I don’t get upset like I used to. I don’t get uncontrollable fits of anger or sadness or happiness. I’ve found a steady calm, so long as I keep counting and keep calculating everything.
After lunch, my therapist took me to my mentor, who helps me with my counting and my calculations. He likes to tell me how good I am, and how good I’ve got with my counting, and he tells me how proud he is of me. I think he must either be related to my therapist or at least is her client as well because they say a lot of similar things.
After I’ve completed all my assignments with my mentor, he gives me some homework and my therapist takes me to have dinner with a couple of old men. I don’t mind too much because I get to go off camp and the old men just ask my therapist a lot of questions, about me and my day mostly. Sometimes my therapist makes me answer some questions, but for the most part, I just get to eat my dinner in peace.
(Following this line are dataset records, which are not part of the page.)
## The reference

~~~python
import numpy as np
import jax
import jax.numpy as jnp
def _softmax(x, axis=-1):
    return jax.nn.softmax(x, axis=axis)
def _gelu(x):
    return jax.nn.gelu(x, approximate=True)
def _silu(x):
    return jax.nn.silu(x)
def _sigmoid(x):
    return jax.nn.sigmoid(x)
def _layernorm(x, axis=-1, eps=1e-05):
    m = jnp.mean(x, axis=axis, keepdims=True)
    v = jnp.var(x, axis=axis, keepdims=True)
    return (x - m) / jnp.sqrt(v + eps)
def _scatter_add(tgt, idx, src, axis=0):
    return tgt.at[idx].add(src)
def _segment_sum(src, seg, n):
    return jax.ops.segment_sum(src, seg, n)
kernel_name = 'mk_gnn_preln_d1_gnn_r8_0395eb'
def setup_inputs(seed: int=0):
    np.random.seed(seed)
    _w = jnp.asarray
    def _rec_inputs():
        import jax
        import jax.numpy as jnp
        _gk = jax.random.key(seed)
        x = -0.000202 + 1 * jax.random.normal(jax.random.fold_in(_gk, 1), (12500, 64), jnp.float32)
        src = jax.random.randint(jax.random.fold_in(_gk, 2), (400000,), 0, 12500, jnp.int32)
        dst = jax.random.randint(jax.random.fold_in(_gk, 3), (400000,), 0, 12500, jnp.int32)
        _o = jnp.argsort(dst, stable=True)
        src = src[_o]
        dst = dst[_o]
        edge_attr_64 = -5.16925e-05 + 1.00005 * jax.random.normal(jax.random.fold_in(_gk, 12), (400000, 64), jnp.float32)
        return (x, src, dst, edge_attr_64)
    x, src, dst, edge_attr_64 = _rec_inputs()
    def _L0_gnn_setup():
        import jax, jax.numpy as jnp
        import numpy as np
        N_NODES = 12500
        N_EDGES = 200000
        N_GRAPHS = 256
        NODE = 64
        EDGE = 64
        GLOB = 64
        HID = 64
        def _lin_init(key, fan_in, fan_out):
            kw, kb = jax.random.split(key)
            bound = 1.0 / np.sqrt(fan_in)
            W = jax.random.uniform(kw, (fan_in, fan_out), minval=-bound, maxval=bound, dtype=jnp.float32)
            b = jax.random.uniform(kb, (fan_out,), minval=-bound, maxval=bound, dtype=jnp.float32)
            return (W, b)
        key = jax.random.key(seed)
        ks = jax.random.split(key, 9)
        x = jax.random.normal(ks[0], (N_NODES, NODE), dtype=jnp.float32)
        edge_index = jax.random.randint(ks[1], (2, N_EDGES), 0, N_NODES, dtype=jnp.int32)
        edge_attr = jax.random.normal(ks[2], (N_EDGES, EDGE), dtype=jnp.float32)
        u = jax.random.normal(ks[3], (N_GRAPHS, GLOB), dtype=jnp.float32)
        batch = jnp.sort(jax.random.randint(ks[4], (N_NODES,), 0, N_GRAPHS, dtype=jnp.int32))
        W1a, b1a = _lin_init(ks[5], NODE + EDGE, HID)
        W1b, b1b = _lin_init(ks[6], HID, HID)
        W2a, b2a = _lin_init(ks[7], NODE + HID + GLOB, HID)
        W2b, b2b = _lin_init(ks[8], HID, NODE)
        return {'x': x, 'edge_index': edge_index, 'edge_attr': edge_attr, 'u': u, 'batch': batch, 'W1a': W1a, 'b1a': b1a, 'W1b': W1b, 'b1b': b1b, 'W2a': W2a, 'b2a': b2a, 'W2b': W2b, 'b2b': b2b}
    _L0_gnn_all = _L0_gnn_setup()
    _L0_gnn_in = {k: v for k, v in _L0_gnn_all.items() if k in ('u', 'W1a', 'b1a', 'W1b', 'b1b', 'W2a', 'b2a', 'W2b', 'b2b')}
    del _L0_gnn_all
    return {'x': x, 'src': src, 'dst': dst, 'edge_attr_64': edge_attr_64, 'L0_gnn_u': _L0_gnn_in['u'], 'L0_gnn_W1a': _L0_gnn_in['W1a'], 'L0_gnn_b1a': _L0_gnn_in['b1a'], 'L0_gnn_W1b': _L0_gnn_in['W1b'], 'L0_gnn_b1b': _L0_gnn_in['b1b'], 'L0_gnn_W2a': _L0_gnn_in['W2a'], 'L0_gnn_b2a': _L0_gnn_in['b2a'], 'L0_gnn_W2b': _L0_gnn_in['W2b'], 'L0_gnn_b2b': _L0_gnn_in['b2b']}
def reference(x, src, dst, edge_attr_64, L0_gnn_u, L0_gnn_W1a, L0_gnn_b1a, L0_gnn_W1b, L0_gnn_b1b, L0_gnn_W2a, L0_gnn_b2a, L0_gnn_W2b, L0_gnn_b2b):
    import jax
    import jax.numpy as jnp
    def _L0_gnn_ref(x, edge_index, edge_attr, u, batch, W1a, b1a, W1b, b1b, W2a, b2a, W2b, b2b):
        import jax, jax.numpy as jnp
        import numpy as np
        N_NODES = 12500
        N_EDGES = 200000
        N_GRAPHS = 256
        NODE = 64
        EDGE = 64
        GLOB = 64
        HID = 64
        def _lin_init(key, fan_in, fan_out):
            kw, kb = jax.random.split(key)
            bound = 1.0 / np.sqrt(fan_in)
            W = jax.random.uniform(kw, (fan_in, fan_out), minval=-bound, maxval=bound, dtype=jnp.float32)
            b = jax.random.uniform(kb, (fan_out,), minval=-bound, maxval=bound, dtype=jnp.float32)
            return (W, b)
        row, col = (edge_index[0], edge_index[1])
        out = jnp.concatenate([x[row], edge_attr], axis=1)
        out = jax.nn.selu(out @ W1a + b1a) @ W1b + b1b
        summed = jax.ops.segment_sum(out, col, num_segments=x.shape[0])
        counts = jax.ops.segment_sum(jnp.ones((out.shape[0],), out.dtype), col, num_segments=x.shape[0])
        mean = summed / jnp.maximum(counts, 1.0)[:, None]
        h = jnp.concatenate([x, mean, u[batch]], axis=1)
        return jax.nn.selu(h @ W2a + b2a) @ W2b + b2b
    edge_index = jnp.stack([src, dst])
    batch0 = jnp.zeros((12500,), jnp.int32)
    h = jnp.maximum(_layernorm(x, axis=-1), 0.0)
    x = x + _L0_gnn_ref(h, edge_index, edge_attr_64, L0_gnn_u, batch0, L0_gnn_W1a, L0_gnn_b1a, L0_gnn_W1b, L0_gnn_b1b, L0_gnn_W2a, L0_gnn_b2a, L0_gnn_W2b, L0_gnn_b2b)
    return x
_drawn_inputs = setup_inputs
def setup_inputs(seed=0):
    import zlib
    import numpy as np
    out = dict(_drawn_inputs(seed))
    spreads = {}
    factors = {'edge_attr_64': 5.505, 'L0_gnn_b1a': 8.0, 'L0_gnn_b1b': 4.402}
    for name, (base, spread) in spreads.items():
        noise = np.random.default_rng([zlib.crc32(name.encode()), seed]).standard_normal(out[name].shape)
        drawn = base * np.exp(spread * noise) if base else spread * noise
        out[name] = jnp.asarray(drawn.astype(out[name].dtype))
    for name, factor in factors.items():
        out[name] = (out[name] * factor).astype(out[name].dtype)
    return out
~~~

Not many others get the opportunity to go off camp, and certainly don’t get such fancy dinners, so it really doesn’t bother me at all that they ask me so many questions about me as if I’m not there.
I see waiters come out, and 7 in total. Fascinating. Why does everybody and everything get 7 today? There are seven notes in the awful music playing from the speakers. 7 beats too. 7 seconds of pause in the conversation around me.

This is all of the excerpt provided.